Così le ex sale riunioni aperte sono state chiuse e isolate acusticamente per consentire riunioni ibride con personale in loco e remoto, che saranno il 56% del totale e le mense sono diventate caffetterie o uffici di design chill-out in cui le persone possono socializzare comodamente e sempre con la tecnologia integrata.

Cosa sta succedendo negli Stati Uniti

Anche negli States si discute molto sugli spazi in ufficio. Ma la situazione appare un po’ diversa da quella europea: i “cubicoli”, gli spazi di lavoro negli uffici, sono in gran parte vuoti nel centro di San Francisco e nel centro di Manhattan, ma i lavoratori delle medie e piccole città americane sono tornati ai loro spostamenti.

Annota sul “New York Times” Emma Goldberg che “dopo più di due anni dall’inizio della pandemia, i luoghi di lavoro delle aziende americane si sono frantumati. Alcuni sono quasi pieni come prima del Covid-19, altri sono abbandonati, stampanti spente e tazze che prendono polvere. I lavoratori delle medie e piccole città americane sono tornati in ufficio in numero molto maggiore rispetto a quelli delle più grandi città americane”.

Tant’è che “nelle piccole città, quelle con una popolazione inferiore a 300.000 abitanti, la quota di giornate lavorate da casa retribuite è scesa al 27% (in primavera e dall’ottobre 2020 era al 42% circa). Nelle 10 maggiori città degli Stati Uniti, le giornate lavorate da casa sono oggi passate a circa il 38%, dal 50% che erano nello stesso periodo dell’anno prima, secondo un gruppo di ricercatori di Stanford.

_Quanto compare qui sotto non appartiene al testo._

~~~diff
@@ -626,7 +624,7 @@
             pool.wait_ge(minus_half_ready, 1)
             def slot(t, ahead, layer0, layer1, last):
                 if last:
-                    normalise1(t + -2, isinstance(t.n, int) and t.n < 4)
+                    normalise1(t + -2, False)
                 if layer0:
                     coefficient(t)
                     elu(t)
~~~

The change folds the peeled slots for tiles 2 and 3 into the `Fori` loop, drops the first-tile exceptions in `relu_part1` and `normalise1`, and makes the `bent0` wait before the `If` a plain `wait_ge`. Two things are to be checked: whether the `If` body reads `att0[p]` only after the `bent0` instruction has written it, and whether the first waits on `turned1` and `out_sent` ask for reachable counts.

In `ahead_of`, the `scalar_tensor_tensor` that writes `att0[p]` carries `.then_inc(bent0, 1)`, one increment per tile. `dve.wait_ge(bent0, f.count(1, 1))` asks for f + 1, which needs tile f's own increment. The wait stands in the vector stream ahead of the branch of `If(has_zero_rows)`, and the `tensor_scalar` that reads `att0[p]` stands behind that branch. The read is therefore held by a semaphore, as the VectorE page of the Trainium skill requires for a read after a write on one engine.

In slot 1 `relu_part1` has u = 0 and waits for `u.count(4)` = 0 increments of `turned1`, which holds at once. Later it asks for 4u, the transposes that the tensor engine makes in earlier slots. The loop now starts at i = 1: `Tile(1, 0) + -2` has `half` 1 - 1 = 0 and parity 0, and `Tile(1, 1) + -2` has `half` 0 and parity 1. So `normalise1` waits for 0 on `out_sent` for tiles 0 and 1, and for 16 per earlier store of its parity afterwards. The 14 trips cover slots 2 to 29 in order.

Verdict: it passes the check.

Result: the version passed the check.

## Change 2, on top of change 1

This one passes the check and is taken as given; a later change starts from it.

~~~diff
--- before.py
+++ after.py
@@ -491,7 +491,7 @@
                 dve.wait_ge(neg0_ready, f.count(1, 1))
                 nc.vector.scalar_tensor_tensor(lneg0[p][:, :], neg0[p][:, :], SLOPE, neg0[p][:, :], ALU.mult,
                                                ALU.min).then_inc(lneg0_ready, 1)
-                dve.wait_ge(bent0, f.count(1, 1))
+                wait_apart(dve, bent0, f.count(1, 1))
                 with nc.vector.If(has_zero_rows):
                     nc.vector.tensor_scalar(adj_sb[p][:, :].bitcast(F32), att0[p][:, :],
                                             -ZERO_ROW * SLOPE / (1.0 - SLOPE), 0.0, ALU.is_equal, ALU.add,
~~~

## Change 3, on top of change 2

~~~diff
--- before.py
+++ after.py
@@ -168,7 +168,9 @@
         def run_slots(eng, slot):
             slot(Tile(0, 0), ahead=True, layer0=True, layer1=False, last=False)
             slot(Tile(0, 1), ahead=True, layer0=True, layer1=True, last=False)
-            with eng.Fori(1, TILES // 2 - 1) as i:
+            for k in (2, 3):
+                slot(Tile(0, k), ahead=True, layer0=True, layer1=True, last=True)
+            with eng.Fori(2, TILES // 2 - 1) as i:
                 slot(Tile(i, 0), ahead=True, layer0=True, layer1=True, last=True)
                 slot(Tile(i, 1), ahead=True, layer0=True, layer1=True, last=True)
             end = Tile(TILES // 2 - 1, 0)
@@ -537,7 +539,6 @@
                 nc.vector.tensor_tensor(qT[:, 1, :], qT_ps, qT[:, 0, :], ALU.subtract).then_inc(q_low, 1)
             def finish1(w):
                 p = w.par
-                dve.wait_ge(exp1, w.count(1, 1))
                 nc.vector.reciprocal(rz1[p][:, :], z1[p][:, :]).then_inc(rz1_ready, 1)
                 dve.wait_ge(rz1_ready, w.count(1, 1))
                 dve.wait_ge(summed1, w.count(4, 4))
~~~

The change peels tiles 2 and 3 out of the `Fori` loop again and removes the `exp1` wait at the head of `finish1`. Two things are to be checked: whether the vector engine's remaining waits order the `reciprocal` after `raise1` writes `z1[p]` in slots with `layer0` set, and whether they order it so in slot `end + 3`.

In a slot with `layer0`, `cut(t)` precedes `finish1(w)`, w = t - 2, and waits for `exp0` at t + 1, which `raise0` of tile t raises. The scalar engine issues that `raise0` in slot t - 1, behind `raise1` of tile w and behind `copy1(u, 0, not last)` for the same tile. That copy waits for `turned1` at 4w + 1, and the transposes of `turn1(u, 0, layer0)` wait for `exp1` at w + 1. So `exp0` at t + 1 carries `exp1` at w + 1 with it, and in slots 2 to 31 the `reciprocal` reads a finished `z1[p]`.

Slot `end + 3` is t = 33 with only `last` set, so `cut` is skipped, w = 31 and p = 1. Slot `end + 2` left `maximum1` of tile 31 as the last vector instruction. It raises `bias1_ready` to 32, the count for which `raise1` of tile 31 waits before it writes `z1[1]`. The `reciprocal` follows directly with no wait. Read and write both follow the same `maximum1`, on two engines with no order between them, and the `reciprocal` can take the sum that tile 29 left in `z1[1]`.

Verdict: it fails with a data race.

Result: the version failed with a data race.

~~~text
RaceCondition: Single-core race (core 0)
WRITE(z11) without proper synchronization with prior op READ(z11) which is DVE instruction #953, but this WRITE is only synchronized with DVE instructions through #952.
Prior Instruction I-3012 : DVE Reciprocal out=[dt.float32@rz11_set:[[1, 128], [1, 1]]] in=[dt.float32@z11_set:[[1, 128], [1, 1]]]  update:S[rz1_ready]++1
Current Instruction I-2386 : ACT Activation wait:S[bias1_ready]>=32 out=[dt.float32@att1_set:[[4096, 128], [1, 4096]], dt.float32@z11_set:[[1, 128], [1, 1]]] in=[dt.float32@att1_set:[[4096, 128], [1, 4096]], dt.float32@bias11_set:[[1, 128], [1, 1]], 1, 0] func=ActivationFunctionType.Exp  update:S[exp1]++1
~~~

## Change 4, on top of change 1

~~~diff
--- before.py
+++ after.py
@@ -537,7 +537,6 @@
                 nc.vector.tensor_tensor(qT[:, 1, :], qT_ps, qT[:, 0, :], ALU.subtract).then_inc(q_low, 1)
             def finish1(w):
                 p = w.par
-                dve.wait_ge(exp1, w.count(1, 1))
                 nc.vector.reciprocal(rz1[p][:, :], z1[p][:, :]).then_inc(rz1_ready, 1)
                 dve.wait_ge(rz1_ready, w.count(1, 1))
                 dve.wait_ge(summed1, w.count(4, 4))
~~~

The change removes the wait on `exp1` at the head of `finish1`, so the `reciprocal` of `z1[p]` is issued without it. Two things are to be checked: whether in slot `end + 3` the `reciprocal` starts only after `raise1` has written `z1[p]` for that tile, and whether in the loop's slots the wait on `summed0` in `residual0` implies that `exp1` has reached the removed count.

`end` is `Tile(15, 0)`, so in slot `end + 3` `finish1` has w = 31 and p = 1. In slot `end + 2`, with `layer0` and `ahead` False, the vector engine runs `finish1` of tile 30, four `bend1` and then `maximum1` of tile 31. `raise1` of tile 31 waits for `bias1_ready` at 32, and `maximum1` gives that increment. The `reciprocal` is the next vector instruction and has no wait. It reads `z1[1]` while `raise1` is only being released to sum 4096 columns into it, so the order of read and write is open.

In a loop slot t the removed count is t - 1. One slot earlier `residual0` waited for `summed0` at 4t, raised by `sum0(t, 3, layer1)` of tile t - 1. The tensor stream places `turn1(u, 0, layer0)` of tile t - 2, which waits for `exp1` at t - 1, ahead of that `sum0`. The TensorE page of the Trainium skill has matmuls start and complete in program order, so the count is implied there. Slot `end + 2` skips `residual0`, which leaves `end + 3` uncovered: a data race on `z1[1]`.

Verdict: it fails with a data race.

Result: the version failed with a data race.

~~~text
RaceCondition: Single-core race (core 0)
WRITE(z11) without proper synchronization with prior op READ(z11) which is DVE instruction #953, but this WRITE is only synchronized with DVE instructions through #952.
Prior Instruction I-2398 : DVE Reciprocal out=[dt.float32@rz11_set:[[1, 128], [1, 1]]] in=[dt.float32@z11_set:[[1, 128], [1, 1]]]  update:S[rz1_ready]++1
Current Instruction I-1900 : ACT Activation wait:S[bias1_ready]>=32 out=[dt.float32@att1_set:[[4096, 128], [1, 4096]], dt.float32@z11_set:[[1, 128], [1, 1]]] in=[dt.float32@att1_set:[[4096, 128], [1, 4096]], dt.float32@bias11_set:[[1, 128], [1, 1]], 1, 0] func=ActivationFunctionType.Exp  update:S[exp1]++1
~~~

New York, SAn Francisco e periferie: come cambia lo smart working

Secondo un altro team di ricercatori della Harvard Business School “il divario regionale nei modelli di ritorno in ufficio è distinguibile nella quota di annunci di lavoro online che consentono il lavoro a distanza. A San Francisco, il 26% degli annunci di lavoro ora consente il lavoro a distanza e, a New York, il 19% lo fa. A Columbus, solo il 13% degli annunci di lavoro consente il lavoro a distanza; a Houston, il numero è del 12,6 per cento, e a Birmingham, in Alabama, è solo del 10,4 per cento”.

Il punto è che “gli americani hanno sempre vissuto il posto di lavoro in modi completamente diversi: i medici trascorrono lunghi turni in piedi, i camionisti per strada e i lavoratori della conoscenza piegati sui computer. Ma ora, anche le persone all’interno della stessa professione possono avere disposizioni di lavoro molto diverse a seconda di dove si trovano le loro scrivanie”.

Quanto invece agli spazi, il servizio del “New York Times” rileva che “l’occupazione degli uffici di San Francisco è al 39% del suo livello prepandemico e quella di New York al 41%, secondo i dati della società di sicurezza degli edifici Kastle” mentre “Austin, in Texas, nel frattempo, è a quasi il 60%”.

Poi però c’è l’Huntington Center, una torre di uffici di 37 piani nel centro di Columbus, “che ora ha circa l’85% dei suoi occupanti prepandemici in loco ad un certo punto durante la settimana”, secondo la società che gestisce l’edificio. In sostanza, “metà del Paese ha un’esperienza diversa dall’altra”, come sottolinea il professor Bloom, docente a Stanford.